When filing a personal injury claim, your attorney will normally recommend that you consider settling with the other party instead of taking the case to court. You might not get as great of a deal or as large of a compensation if you are to take the case to court, and you might also be charged a higher contingency fee rate for the extra amount of hours that the attorney will need to put in. Once both parties agrees to a reasonable compensation amount, a structured settlement is an option that is commonly explored if the compensation amount tends to be rather large. Here are 3 things that you'll want to discuss with your attorney when it comes to structured settlements.

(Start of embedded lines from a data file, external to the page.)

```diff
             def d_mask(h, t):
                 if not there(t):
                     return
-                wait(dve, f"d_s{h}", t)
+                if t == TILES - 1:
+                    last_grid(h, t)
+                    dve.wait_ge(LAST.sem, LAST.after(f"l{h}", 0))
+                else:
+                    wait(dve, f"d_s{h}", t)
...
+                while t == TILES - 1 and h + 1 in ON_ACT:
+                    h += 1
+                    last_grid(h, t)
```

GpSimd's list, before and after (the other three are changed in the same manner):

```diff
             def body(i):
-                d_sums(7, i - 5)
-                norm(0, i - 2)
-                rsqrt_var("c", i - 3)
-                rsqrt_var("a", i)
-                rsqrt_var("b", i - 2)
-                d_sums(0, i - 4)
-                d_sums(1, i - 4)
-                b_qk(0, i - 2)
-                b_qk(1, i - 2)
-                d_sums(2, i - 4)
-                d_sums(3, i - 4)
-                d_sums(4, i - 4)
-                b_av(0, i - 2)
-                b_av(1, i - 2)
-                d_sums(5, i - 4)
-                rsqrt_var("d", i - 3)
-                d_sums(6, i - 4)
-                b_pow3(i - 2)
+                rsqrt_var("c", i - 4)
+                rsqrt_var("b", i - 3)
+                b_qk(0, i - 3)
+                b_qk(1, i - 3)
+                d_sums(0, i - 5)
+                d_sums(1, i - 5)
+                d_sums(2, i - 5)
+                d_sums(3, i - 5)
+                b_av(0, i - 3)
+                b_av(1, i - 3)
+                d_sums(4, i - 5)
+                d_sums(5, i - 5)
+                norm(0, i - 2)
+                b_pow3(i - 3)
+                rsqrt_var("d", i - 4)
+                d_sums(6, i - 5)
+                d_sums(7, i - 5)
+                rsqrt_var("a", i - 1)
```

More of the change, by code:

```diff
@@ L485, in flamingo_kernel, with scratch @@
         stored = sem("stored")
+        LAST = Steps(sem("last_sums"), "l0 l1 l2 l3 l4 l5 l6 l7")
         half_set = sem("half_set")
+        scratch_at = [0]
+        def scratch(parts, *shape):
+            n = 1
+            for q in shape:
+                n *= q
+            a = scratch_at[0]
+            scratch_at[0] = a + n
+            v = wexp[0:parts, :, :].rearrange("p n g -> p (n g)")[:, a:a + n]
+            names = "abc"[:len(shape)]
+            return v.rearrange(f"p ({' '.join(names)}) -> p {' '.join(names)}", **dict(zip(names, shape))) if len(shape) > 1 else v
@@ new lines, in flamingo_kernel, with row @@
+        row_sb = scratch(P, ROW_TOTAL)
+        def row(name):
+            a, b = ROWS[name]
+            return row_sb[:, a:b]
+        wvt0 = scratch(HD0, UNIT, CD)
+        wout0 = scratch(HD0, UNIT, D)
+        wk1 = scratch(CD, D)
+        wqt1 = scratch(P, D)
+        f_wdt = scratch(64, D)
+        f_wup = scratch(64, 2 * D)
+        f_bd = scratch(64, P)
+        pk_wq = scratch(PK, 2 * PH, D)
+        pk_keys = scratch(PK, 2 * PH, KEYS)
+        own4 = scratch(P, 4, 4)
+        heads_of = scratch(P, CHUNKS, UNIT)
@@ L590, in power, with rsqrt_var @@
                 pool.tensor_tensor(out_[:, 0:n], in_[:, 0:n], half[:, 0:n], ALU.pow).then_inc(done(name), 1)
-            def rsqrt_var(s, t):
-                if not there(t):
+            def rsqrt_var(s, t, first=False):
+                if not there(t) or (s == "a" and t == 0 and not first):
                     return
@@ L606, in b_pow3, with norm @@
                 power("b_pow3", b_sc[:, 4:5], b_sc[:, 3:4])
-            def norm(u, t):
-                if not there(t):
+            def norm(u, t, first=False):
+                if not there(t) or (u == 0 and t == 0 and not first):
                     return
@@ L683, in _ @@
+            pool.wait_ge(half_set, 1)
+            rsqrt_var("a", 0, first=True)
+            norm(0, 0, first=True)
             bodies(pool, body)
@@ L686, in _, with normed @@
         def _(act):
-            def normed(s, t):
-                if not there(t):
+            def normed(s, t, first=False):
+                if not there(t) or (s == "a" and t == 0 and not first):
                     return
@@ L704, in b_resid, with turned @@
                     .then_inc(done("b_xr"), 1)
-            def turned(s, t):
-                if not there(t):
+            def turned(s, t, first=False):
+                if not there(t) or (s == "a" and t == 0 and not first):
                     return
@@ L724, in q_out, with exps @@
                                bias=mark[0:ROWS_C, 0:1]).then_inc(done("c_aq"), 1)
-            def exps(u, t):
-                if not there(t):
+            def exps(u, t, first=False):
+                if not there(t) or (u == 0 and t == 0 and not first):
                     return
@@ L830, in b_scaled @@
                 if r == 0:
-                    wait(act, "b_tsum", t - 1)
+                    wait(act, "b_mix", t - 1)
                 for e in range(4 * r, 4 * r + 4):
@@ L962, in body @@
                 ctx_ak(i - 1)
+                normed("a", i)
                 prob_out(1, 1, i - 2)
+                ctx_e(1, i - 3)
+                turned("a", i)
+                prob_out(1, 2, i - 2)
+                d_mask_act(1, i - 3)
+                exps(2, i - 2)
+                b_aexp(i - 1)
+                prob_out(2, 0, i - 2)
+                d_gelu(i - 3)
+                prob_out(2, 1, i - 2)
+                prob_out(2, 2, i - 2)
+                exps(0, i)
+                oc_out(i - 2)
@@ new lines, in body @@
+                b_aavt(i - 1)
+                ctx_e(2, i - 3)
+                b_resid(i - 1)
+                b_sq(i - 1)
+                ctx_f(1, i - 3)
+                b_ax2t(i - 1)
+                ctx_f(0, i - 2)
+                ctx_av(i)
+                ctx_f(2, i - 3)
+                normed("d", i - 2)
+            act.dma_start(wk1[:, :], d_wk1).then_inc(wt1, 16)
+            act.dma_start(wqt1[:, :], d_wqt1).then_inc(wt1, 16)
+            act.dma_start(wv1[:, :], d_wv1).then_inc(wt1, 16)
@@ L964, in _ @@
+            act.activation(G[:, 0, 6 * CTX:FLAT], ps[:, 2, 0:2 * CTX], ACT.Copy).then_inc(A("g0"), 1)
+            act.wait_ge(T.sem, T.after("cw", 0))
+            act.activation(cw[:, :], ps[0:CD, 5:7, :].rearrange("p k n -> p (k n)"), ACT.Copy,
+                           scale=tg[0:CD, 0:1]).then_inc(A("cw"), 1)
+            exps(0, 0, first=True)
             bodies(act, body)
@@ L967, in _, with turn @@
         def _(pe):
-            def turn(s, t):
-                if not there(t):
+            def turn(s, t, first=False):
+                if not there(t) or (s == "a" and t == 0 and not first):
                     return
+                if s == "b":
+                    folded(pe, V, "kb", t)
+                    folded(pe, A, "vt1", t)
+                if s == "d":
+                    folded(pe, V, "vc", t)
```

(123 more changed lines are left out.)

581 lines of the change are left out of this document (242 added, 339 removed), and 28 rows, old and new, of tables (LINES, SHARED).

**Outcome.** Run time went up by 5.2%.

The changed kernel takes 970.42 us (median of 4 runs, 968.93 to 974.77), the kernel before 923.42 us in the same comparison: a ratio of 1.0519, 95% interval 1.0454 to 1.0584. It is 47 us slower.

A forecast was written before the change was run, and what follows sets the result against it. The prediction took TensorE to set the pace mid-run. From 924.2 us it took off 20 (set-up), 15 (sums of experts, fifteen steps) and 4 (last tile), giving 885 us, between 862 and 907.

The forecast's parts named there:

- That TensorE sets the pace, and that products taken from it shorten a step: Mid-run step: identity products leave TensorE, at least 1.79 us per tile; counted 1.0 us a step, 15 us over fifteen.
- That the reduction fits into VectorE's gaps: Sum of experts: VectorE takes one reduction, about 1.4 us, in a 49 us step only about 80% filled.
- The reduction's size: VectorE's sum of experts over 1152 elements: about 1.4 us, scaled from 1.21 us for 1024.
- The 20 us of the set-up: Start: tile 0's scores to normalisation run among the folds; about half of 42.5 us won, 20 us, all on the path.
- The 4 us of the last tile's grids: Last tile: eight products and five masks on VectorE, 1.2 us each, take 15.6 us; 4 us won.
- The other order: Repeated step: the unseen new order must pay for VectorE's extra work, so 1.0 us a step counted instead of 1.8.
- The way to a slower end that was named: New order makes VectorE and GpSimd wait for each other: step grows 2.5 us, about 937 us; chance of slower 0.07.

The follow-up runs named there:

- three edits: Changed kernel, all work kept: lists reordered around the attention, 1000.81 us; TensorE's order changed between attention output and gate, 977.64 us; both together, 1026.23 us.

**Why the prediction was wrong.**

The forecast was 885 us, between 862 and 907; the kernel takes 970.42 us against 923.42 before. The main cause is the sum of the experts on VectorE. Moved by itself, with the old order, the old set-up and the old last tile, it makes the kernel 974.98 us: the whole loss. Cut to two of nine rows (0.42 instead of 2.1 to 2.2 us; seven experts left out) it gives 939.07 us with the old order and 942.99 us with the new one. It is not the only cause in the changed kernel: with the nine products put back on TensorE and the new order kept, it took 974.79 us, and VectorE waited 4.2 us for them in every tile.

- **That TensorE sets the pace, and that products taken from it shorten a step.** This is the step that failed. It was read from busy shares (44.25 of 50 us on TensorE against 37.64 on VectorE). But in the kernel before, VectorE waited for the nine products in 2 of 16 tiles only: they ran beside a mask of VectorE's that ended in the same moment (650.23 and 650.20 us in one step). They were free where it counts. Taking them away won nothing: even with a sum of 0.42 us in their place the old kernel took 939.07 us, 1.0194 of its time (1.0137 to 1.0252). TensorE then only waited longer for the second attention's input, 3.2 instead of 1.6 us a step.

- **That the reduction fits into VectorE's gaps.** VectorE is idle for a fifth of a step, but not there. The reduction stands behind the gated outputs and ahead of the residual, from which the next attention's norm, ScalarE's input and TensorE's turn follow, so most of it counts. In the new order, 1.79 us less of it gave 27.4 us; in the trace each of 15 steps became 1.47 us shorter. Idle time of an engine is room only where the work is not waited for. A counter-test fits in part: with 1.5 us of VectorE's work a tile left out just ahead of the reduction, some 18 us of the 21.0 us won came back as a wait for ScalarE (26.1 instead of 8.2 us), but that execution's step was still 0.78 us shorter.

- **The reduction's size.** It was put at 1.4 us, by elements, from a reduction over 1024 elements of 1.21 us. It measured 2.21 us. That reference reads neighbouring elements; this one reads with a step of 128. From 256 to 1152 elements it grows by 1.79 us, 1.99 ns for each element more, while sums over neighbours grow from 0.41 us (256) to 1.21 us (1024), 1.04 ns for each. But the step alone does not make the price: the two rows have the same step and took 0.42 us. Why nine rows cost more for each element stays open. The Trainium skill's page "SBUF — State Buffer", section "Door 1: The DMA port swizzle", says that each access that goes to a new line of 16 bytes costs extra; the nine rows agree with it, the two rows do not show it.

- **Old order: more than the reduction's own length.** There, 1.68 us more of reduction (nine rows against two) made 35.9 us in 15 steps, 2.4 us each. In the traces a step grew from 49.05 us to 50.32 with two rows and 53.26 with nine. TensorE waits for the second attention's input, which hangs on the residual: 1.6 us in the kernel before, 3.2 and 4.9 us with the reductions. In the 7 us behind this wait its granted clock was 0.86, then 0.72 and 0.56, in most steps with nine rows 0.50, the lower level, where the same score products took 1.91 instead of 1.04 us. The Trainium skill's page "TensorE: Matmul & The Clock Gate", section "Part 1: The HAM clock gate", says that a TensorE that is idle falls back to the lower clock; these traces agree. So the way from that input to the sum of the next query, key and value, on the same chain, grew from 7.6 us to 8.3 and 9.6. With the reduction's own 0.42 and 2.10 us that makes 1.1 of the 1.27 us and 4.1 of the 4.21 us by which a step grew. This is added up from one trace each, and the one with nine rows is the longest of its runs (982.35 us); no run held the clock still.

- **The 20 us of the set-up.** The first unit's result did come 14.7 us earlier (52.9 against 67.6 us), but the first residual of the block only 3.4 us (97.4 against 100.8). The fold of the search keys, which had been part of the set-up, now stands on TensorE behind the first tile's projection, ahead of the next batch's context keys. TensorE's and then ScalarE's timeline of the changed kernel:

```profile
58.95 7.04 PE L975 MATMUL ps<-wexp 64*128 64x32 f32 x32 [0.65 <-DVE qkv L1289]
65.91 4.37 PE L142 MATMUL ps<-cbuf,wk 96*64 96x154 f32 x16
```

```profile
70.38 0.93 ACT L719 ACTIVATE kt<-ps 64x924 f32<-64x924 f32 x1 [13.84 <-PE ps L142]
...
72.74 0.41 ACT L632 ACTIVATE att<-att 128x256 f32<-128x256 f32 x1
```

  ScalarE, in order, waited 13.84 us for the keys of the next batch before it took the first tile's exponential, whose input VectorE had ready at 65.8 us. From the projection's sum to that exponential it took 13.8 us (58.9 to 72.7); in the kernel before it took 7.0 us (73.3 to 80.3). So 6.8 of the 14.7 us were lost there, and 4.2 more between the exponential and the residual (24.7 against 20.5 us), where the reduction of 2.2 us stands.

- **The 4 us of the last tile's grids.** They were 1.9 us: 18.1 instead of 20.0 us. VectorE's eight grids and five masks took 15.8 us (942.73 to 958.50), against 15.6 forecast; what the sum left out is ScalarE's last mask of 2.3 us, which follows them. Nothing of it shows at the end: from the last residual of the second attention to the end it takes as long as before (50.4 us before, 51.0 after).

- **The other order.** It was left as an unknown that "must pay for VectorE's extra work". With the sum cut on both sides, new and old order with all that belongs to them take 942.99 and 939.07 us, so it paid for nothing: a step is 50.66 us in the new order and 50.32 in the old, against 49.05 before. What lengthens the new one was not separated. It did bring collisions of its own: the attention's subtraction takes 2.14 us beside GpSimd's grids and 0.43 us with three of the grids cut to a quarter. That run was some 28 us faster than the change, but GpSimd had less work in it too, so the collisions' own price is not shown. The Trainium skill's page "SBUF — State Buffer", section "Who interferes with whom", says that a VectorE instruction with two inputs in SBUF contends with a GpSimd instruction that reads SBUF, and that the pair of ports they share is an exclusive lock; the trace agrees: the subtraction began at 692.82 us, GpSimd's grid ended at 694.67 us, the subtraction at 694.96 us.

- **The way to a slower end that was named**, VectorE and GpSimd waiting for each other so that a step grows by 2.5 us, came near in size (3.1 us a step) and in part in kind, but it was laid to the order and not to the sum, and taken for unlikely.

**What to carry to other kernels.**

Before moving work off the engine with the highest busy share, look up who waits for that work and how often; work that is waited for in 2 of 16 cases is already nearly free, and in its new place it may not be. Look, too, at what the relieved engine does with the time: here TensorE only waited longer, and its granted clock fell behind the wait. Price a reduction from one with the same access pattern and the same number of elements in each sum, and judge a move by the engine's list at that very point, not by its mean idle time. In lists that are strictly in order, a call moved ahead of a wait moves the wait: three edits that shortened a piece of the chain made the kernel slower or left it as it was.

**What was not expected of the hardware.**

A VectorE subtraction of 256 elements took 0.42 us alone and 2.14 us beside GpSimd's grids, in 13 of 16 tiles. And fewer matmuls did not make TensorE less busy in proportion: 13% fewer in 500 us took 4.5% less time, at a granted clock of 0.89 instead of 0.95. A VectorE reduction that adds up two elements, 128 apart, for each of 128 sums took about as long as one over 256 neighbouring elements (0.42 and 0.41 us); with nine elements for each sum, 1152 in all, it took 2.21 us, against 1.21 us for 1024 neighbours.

Terms Related to Whether Payments will Continue in the Event of Death
Structured settlements are designed so that the entirety of the compensation will be paid out through a set period of time. However, depending on how the contract is written, the payments may be made only to you. This means that the payments may stop prematurely in the event of a death. This is usually the case in the event that the responsible party agrees to pay you a certain amount indefinitely until your death.
If a final amount has been agreed upon ahead of time, your attorney might recommend that you designate a beneficiary. In the event that you pass away before the entire sum has been paid out, your beneficiary will continue to receive the payments. In most cases, most people tend to designate their spouse, children or a close family member or friend as the beneficiary; however, you can also request that the payments be made to a charity of your choice if you happen to be more of a philanthropist.
Conditions for Increase of Payment Based on Inflation
The value of a dollar will rise with time. Things were not as costly in the past, as they are now. The cost of living has risen significantly and you can expect this trend to continue in the future. If the payment term for the structured settlement is relatively long, your attorney might want to explore investment options with you or might want to discuss inflation rates with the opposing party.
Your attorney might come to an agreement that the payments will increase to account for inflation. The increase might rise with the annual inflation rate or might increase by a specified percentage regardless of how much inflation has affected cost of living.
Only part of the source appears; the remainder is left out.